La yerba canchada que producen no sólo abastece a Lapacho Rosa, sino también a pequeños productores de la zona de Apóstoles, que luego realizan el proceso de estacionamiento, molienda y envasado.

Para Valeria, la difusión y el contacto directo con los consumidores son fundamentales para el crecimiento de las pequeñas marcas.

Participamos en ferias y en todos los espacios donde podamos mostrar nuestro producto. También recibimos turistas y visitantes que quieren conocer cómo se hace la yerba mate desde la planta hasta el paquete”, contó.

Quienes recorren el establecimiento pueden observar el proceso completo: la cosecha, el zapecado, el secado y el estacionamiento.

“Cuando la gente ve y entiende todo el trabajo que hay detrás, valora mucho más lo que está consumiendo en cada mate”, afirmó.

Un mundial con sello misionero

La presencia de Misiones no se limitará a las muestras en competencia.
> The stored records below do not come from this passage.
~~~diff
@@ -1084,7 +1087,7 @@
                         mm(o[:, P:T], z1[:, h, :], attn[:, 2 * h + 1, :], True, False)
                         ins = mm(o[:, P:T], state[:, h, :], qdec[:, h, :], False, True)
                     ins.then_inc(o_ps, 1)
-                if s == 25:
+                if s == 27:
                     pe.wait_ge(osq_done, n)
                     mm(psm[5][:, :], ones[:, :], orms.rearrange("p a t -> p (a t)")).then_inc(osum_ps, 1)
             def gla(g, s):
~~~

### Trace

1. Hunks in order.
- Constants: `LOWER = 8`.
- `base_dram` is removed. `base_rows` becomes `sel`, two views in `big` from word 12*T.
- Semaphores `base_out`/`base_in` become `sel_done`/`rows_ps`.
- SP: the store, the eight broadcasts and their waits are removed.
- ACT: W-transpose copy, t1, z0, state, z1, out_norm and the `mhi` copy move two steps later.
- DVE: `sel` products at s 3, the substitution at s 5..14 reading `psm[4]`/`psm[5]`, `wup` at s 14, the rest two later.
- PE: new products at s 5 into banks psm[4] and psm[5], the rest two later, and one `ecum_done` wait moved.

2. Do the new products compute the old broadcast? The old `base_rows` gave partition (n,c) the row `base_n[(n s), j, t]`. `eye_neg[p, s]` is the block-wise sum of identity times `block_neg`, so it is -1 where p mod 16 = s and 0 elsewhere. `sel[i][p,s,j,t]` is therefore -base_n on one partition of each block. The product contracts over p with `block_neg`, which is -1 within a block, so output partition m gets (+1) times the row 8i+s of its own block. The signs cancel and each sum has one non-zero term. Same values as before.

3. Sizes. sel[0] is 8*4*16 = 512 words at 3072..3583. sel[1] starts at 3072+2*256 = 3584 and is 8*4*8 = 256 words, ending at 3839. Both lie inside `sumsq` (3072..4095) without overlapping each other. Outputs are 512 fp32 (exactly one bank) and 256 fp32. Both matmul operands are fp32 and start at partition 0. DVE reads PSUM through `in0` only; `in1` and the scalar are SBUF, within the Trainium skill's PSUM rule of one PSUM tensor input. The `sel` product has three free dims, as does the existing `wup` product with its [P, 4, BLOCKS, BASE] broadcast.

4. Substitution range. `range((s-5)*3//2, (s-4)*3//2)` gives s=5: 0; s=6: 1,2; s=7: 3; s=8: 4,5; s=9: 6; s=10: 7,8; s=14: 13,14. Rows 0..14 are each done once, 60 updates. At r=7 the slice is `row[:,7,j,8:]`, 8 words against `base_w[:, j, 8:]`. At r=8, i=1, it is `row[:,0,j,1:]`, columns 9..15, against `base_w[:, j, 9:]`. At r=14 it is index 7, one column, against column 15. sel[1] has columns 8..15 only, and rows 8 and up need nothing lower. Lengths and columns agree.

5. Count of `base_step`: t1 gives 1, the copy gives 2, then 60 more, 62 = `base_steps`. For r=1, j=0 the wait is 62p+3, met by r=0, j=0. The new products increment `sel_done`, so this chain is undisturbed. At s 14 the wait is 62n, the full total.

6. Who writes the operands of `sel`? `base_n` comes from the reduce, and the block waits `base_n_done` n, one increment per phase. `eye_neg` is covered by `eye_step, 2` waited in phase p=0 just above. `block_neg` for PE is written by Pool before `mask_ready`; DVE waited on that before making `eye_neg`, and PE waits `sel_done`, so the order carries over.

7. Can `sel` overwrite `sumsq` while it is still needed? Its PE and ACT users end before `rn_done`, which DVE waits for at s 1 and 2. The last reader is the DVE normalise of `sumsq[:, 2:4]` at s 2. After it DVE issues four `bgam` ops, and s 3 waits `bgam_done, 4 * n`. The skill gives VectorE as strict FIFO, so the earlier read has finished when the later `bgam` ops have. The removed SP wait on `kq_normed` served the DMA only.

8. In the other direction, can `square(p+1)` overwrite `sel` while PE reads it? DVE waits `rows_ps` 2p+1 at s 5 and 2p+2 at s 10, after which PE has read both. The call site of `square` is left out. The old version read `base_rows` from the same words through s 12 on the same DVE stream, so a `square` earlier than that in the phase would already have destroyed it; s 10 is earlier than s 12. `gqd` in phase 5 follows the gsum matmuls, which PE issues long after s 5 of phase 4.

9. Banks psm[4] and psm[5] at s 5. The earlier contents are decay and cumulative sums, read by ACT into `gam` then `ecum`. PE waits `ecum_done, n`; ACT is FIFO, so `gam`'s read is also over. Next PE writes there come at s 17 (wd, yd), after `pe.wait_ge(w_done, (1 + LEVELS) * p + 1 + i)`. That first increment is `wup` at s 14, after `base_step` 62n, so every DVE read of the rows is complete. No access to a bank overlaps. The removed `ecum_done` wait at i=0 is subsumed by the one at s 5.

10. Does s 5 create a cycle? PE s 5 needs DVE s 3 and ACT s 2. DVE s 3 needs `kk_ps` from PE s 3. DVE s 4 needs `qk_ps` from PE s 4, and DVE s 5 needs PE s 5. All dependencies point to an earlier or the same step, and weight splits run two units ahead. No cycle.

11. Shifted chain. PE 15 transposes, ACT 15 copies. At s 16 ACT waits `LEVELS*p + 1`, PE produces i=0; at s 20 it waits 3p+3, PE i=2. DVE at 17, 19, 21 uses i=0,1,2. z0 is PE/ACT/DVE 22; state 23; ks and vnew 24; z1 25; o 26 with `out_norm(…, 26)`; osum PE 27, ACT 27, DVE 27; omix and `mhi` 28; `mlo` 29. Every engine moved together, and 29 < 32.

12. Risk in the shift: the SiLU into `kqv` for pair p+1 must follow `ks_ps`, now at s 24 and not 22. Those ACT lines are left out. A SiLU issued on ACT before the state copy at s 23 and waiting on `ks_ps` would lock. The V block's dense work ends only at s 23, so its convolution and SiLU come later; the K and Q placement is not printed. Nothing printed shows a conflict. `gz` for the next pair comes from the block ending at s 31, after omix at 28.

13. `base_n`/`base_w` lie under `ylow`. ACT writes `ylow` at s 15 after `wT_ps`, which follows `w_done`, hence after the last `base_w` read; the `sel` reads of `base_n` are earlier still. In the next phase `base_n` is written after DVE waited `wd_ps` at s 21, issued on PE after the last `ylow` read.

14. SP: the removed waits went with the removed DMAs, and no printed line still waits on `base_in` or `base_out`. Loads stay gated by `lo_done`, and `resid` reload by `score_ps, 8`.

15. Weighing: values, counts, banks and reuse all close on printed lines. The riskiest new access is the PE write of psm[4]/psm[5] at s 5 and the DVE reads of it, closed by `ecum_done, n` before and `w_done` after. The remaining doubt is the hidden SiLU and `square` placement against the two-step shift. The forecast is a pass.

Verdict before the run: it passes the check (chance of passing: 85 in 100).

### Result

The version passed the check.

Marcas de la provincia también participan como patrocinadoras, tres jurados son oriundos de la tierra colorada y  el Gobierno provincial colaboró activamente en la organización del encuentro.

Además, la provincia tendrá actividades vinculadas al certamen. La ciudad de Puerto Iguazú funcionará como subsede oficial internacional, mientras que en Apóstoles se desarrollarán propuestas especiales en la Casa del Mate.

El Mundial de la Yerba Mate también incluirá un Fan Fest abierto al público durante los días 6 y 7 de junio, degustaciones, charlas, experiencias sensoriales y paneles de consumidores que podrán evaluar productos a ciegas.

Con más de 400 muestras, jurados de 11 países y una fuerte representación de productores misioneros, el certamen busca posicionarse como una referencia internacional para la industria yerbatera y abrir nuevas oportunidades para que marcas de todos los tamaños ganen visibilidad en mercados nacionales e internacionales.